-- WHAT TO PRODUCE --
Below are the entries; give again exactly the lines from the one mentioning "- The three" through the one mentioning "8. ssm_outputs bits.", inclusive.
┄┄┄┄┄┄┄┄┄┄
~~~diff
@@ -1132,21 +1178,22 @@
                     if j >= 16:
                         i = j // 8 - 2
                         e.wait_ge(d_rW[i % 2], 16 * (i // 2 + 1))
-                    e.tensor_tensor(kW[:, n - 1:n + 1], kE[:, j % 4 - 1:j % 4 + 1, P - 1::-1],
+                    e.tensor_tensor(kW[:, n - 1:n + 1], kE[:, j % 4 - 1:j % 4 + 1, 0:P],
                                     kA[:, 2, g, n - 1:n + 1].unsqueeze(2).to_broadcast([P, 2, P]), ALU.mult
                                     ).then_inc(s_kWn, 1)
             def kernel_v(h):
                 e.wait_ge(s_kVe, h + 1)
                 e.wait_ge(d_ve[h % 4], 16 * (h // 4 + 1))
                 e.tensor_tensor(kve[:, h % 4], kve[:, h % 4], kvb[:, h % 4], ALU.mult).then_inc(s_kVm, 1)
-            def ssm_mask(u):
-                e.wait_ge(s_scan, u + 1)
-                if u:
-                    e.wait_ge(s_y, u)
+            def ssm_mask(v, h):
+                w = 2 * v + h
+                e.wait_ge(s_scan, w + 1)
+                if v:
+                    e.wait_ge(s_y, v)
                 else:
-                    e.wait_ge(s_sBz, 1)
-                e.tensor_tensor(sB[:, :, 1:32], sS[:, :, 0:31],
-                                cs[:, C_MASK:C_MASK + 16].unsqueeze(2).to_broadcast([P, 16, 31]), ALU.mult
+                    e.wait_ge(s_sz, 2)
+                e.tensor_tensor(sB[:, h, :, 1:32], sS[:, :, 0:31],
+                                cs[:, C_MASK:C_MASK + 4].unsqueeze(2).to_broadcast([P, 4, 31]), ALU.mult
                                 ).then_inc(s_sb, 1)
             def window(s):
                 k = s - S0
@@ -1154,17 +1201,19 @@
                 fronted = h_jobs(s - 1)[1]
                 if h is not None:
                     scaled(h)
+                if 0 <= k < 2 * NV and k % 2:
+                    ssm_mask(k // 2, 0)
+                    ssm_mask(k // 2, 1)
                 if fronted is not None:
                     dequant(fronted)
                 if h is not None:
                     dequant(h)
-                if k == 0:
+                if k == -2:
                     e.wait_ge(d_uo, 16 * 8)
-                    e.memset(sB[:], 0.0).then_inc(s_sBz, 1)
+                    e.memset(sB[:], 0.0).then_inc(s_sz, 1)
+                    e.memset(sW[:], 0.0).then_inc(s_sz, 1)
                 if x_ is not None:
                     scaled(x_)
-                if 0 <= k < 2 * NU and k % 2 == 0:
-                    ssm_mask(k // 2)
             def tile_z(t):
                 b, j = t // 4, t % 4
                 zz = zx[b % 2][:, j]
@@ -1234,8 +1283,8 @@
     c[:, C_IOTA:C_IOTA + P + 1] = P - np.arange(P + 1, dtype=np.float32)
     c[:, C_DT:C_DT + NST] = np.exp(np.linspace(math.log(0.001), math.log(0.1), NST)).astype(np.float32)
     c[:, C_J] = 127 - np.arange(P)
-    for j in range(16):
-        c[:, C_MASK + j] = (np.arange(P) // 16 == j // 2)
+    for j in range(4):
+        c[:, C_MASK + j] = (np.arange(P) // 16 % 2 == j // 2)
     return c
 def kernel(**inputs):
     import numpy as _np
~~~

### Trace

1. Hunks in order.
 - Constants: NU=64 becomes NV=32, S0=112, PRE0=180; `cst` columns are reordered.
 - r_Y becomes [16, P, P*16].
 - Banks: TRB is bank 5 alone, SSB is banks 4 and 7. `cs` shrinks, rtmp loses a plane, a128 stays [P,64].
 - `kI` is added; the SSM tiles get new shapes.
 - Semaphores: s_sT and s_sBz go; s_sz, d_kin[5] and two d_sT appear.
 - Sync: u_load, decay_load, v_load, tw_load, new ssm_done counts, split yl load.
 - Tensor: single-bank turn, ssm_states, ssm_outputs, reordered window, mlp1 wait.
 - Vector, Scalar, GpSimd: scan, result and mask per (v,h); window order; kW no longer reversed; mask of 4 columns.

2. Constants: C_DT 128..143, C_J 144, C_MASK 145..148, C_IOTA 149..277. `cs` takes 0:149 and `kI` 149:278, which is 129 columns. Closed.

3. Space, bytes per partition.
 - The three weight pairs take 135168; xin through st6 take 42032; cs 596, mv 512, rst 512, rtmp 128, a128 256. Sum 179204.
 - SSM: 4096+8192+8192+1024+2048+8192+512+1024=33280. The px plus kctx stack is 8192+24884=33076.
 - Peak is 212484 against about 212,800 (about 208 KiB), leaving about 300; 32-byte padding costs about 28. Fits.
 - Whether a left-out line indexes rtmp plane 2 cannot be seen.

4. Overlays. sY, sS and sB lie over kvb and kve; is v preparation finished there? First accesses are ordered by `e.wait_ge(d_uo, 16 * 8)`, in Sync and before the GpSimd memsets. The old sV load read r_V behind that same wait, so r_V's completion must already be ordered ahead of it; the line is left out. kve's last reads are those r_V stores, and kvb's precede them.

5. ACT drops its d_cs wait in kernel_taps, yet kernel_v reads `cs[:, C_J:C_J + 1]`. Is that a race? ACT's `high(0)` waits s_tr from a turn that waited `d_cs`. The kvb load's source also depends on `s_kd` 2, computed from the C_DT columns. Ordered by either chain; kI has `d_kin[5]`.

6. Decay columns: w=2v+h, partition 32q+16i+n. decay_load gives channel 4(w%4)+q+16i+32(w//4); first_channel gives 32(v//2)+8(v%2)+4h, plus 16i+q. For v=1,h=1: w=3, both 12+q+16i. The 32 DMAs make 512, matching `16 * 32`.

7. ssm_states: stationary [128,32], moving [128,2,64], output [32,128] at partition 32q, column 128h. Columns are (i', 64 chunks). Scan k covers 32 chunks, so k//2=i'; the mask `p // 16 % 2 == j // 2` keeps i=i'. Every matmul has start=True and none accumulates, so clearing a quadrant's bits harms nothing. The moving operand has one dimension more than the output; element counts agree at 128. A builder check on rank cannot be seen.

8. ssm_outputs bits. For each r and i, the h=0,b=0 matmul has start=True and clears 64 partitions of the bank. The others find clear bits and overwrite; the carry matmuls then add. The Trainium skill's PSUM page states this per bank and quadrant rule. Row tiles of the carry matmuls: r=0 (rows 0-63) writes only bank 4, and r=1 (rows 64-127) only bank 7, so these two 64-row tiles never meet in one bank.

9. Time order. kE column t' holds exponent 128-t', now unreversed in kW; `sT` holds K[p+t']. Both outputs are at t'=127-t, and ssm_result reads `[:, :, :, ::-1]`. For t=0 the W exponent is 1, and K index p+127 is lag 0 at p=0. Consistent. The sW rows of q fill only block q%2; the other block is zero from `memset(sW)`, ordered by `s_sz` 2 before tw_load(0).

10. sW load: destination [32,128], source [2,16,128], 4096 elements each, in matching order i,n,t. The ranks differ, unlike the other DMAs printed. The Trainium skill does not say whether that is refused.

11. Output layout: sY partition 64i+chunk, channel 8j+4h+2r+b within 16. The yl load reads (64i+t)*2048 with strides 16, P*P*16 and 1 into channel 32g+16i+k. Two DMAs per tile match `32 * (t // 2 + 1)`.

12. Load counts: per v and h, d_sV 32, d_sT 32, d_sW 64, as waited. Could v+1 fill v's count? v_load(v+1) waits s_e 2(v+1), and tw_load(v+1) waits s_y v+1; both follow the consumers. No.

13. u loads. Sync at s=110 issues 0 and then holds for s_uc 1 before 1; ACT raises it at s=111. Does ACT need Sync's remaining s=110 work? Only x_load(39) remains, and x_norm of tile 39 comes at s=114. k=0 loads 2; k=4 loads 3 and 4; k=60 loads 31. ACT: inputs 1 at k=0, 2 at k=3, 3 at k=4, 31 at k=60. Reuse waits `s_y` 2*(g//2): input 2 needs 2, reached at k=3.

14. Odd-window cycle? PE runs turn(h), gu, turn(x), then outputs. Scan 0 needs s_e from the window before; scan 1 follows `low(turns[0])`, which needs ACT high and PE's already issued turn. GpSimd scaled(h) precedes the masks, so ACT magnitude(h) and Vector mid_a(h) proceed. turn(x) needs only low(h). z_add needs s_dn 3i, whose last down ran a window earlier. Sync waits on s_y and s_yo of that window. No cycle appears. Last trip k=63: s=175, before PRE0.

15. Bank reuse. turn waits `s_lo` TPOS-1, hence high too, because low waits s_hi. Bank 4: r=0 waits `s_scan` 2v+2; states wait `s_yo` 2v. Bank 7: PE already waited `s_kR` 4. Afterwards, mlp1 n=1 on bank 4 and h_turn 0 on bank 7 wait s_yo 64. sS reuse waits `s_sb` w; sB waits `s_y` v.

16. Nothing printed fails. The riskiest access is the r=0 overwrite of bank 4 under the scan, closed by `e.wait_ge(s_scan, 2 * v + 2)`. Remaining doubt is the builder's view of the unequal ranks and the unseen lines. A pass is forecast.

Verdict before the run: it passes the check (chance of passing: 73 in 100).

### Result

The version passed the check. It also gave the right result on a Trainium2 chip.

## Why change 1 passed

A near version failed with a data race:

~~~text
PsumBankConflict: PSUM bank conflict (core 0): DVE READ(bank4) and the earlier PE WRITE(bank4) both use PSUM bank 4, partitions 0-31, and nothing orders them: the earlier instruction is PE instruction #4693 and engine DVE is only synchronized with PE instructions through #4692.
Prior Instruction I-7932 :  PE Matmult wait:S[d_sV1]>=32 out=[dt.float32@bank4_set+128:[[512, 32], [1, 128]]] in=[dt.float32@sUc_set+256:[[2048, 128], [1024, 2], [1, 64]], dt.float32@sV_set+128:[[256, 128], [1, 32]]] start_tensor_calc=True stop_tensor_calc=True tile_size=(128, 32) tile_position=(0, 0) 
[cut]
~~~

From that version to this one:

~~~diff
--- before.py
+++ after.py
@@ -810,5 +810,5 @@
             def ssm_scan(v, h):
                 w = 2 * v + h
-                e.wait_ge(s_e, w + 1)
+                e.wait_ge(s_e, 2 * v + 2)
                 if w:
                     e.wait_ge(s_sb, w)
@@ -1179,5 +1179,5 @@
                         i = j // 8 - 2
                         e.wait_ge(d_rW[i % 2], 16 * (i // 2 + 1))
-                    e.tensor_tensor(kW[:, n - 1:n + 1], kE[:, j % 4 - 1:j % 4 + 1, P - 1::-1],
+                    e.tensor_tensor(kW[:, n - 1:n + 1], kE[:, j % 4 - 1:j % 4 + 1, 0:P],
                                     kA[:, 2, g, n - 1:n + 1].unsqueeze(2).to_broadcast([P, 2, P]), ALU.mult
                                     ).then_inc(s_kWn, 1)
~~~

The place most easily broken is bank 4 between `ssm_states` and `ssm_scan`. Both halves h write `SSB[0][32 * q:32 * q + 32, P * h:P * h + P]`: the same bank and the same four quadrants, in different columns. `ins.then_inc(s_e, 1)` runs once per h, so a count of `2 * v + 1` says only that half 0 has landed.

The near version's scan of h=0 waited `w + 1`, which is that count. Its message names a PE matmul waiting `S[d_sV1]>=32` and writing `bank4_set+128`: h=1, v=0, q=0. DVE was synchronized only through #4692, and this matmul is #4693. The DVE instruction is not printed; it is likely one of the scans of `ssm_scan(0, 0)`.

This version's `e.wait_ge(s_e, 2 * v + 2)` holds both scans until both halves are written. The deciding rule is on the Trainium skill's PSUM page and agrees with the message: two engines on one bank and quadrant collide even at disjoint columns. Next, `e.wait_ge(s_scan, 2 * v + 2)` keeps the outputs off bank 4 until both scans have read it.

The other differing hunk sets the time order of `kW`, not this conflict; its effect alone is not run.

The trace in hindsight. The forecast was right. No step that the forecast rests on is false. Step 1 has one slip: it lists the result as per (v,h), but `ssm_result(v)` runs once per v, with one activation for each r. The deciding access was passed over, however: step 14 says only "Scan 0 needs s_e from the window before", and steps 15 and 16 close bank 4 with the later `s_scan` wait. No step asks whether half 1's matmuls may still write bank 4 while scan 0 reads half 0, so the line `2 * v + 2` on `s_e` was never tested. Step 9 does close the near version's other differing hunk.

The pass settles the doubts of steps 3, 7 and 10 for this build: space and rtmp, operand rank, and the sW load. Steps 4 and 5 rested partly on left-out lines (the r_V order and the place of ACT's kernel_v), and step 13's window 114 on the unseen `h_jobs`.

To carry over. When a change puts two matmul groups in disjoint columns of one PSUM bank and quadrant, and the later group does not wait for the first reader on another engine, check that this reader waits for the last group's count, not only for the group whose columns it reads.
┄┄┄┄┄┄┄┄┄┄
-- COMPLETED TASK --
 - The three weight pairs take 135168; xin through st6 take 42032; cs 596, mv 512, rst 512, rtmp 128, a128 256. Sum 179204.
 - SSM: 4096+8192+8192+1024+2048+8192+512+1024=33280. The px plus kctx stack is 8192+24884=33076.
 - Peak is 212484 against about 212,800 (about 208 KiB), leaving about 300; 32-byte padding costs about 28. Fits.
 - Whether a left-out line indexes rtmp plane 2 cannot be seen.

4. Overlays. sY, sS and sB lie over kvb and kve; is v preparation finished there? First accesses are ordered by `e.wait_ge(d_uo, 16 * 8)`, in Sync and before the GpSimd memsets. The old sV load read r_V behind that same wait, so r_V's completion must already be ordered ahead of it; the line is left out. kve's last reads are those r_V stores, and kvb's precede them.

5. ACT drops its d_cs wait in kernel_taps, yet kernel_v reads `cs[:, C_J:C_J + 1]`. Is that a race? ACT's `high(0)` waits s_tr from a turn that waited `d_cs`. The kvb load's source also depends on `s_kd` 2, computed from the C_DT columns. Ordered by either chain; kI has `d_kin[5]`.

6. Decay columns: w=2v+h, partition 32q+16i+n. decay_load gives channel 4(w%4)+q+16i+32(w//4); first_channel gives 32(v//2)+8(v%2)+4h, plus 16i+q. For v=1,h=1: w=3, both 12+q+16i. The 32 DMAs make 512, matching `16 * 32`.

7. ssm_states: stationary [128,32], moving [128,2,64], output [32,128] at partition 32q, column 128h. Columns are (i', 64 chunks). Scan k covers 32 chunks, so k//2=i'; the mask `p // 16 % 2 == j // 2` keeps i=i'. Every matmul has start=True and none accumulates, so clearing a quadrant's bits harms nothing. The moving operand has one dimension more than the output; element counts agree at 128. A builder check on rank cannot be seen.

8. ssm_outputs bits. For each r and i, the h=0,b=0 matmul has start=True and clears 64 partitions of the bank. The others find clear bits and overwrite; the carry matmuls then add. The Trainium skill's PSUM page states this per bank and quadrant rule. Row tiles of the carry matmuls: r=0 (rows 0-63) writes only bank 4, and r=1 (rows 64-127) only bank 7, so these two 64-row tiles never meet in one bank.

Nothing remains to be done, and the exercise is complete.